Modern mass-produced beers which the RSPCA rightfully prevents us from giving to thirsty dogs use town water cleaned by reverse osmosis. In the US, Bud Light used an activist to promote its product to hairy-chested macho men and failed. God knows what chemicals are added to create different flavours for US and Chinese beers, the worst in the world.
I owe our majestic editor a generous return lunch to drink until we start talking braille, degust, and discuss the degradation and decline of our country.

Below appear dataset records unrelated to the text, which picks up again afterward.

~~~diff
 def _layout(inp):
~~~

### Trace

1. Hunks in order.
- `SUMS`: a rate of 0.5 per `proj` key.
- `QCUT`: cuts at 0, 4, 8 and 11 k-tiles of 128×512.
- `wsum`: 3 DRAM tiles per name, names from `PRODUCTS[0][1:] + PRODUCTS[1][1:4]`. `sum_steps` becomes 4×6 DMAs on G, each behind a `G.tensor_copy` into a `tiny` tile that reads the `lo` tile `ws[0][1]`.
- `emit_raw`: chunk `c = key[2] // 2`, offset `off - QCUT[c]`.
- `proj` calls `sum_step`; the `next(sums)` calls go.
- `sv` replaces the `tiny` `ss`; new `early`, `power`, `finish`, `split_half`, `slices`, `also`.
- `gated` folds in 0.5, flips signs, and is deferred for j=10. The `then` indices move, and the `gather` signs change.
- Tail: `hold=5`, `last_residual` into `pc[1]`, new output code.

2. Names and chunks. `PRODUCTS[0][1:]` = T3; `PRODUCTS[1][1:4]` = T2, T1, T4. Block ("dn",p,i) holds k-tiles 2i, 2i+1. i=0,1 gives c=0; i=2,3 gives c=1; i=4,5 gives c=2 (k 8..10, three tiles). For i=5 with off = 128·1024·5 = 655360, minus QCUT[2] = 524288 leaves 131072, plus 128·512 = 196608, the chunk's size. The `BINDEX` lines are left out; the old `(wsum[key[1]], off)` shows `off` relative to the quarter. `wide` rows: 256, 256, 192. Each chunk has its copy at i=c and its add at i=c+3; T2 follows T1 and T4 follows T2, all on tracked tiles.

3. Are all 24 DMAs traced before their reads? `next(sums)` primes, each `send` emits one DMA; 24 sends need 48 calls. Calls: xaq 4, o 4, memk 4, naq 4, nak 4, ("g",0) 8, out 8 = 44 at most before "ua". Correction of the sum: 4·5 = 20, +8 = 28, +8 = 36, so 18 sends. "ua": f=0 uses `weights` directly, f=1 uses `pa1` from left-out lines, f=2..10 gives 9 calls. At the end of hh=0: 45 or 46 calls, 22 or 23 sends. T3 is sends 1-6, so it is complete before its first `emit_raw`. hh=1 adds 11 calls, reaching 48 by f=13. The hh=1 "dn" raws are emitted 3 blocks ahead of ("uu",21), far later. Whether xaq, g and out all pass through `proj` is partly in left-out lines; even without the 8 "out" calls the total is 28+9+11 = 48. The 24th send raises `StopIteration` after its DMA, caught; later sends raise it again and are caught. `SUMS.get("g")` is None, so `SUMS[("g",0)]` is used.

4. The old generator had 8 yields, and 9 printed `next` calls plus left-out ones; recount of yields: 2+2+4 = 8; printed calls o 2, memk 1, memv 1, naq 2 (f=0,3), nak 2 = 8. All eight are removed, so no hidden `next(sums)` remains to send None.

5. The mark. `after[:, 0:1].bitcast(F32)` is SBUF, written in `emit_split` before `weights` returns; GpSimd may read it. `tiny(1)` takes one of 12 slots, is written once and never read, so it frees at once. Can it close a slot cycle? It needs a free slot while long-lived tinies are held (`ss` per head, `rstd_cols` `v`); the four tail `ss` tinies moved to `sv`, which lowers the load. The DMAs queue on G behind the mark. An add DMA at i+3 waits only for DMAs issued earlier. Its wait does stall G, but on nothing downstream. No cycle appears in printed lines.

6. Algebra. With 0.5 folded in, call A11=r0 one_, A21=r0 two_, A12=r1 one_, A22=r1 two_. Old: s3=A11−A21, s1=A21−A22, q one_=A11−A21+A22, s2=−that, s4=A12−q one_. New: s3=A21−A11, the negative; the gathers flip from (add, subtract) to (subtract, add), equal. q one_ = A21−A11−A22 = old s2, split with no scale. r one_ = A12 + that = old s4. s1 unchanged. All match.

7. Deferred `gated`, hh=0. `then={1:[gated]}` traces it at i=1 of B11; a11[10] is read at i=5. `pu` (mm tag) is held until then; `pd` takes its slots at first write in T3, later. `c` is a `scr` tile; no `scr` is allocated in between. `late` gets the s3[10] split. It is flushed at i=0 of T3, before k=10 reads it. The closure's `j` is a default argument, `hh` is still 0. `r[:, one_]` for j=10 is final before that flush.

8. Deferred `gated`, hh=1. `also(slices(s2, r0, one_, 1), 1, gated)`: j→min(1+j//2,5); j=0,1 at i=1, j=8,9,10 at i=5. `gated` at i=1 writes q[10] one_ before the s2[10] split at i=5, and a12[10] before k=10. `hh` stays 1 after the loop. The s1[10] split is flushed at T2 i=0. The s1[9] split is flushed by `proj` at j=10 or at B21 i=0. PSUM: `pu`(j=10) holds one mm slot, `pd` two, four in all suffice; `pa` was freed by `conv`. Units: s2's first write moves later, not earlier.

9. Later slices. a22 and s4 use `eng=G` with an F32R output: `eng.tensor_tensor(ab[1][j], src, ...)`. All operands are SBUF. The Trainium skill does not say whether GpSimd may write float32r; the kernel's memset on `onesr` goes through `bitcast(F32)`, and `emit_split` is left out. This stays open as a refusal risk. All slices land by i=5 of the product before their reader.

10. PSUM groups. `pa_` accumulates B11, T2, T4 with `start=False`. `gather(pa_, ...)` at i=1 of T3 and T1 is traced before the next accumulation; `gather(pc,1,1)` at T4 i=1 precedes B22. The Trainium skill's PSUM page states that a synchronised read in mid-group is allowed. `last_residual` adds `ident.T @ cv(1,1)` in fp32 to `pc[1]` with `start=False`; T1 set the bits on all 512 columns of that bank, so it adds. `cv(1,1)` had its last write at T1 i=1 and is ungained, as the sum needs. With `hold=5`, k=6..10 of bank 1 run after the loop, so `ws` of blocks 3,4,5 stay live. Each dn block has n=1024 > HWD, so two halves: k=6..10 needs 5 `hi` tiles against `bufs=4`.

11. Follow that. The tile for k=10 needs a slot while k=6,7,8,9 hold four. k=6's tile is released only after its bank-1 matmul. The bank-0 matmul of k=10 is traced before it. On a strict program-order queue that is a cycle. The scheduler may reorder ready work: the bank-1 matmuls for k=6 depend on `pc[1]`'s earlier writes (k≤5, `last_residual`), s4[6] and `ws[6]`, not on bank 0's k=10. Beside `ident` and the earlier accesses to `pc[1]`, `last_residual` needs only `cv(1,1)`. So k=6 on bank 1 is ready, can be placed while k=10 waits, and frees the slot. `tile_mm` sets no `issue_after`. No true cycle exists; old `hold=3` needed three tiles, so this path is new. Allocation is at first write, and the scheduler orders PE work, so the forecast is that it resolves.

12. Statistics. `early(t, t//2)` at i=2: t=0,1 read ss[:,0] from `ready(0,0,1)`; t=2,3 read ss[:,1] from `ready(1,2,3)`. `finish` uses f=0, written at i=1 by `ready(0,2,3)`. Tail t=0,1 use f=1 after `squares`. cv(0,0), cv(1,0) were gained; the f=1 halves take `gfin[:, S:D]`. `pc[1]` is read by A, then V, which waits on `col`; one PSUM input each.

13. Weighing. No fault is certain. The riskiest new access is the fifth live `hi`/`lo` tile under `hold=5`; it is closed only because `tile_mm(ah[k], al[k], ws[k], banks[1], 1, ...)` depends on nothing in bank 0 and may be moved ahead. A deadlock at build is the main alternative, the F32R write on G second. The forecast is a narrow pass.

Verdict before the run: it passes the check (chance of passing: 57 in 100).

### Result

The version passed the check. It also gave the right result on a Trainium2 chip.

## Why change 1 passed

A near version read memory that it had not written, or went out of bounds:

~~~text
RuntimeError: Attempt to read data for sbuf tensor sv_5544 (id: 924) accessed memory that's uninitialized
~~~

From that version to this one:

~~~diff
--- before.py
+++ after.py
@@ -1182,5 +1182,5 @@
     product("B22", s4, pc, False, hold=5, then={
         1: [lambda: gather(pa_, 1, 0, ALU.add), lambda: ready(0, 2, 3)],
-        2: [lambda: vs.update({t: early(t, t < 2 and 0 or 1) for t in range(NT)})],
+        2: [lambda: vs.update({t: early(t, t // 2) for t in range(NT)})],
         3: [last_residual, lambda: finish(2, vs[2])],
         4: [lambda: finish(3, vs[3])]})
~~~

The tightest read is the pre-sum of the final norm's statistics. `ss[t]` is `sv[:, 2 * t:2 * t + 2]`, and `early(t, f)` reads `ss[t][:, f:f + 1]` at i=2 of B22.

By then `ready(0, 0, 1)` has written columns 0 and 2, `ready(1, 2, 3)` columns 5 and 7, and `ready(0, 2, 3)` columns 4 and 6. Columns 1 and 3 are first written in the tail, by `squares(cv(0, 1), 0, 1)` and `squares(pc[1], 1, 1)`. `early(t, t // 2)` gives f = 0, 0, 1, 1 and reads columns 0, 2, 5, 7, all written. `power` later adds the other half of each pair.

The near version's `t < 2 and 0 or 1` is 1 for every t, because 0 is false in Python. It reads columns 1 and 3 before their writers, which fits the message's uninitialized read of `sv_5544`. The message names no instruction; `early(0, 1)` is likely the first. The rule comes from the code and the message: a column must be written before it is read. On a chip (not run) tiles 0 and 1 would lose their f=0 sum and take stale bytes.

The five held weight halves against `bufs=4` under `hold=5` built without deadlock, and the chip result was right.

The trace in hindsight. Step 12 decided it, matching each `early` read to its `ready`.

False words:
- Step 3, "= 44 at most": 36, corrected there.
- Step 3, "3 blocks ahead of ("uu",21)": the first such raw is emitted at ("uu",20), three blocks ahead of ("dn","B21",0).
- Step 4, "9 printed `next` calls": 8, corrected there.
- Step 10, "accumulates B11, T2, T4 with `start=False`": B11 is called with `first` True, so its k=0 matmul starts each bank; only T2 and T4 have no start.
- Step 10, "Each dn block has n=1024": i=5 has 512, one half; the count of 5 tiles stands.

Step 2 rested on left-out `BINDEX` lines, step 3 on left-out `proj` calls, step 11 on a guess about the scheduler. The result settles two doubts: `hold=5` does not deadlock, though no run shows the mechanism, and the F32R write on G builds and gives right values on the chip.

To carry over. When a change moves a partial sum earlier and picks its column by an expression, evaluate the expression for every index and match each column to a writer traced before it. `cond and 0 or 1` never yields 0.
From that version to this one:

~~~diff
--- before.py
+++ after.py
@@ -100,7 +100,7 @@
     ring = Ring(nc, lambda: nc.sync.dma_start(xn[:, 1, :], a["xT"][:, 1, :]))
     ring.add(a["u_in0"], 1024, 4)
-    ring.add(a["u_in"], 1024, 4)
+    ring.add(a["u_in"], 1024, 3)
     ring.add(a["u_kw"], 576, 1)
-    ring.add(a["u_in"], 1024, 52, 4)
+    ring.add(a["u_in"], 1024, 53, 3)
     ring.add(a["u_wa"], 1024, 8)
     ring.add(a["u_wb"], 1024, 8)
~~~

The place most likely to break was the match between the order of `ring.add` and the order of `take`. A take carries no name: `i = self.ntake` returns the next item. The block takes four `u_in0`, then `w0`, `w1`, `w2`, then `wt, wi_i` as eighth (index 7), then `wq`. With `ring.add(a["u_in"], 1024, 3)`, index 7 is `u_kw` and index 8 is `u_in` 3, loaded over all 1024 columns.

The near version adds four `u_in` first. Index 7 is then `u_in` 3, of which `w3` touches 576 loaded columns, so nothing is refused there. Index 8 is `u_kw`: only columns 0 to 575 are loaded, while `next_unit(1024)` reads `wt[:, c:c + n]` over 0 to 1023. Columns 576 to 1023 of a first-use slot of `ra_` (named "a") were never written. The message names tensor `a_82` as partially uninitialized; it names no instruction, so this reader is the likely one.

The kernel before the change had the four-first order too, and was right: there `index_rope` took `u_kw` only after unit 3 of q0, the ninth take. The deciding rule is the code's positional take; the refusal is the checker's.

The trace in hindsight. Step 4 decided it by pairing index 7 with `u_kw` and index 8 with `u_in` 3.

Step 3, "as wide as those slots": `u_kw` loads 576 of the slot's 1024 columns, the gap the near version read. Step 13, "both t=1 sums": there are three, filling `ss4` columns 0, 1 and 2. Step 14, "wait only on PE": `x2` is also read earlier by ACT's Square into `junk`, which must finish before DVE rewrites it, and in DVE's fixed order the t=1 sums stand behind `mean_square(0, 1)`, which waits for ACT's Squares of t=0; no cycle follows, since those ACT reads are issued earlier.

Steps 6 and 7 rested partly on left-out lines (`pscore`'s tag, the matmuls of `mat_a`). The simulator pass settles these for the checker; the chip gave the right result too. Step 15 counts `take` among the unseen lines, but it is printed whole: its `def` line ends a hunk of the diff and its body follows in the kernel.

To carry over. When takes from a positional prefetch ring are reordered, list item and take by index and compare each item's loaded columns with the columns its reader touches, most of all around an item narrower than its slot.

I’ll throw out the amethyst, ignore medical advice and shorten my life, cash in my super to avoid unrealised capital gains tax ALP-Green theft from my super, and cry into my super-funded beer about what Australia could have been. I was brought up in an expanding post-war economy when there was opportunity, acknowledgement of entrepreneurial risk, pride, dignity, tolerance, Christian values, a sense of community, sacrifice, service, patriotism, frugality, shame with receiving the dole, reward for hard work, robust education and strong manufacturing, mining and agricultural industries.
We now can’t even defend ourselves; we’re not self-sufficient; the country wastes its wealth; fewer people work to support themselves and the country; productivity, household income and volunteering continue to decrease; wealth, greed, welfare, public service employment, debt and the victim industry all have increased; and the values that made Australia great have been replaced with oppressive expensive Marxist symbolism.
We could build a defence industry and make submarine and aerial drones, manned submarines, naval ships, intelligent mines and ammunition, rockets, missiles, iron dome defences, and a nuclear industry. Instead, we fritter away taxpayer’s wealth on hare-brained ideology and entitled non-producers. A stroke of a bureaucratic pen could decrease red, green and black tape and attract investment. We need to de-stress infrastructure by greatly reducing immigration to a small few who add to productivity until there are more houses, better roads, cheaper electricity and food, fewer unproductive public servants and a welfare system for those truly in need.
The only difference currently between the two major parties is that the Liberal-National coalition is not the political arm of Marxist union thugs who finance the ultra-left Labor-Green coalition.
Where is the true conservative party and a leader to cut the Gordian knot and rebuild Australia before it’s too late?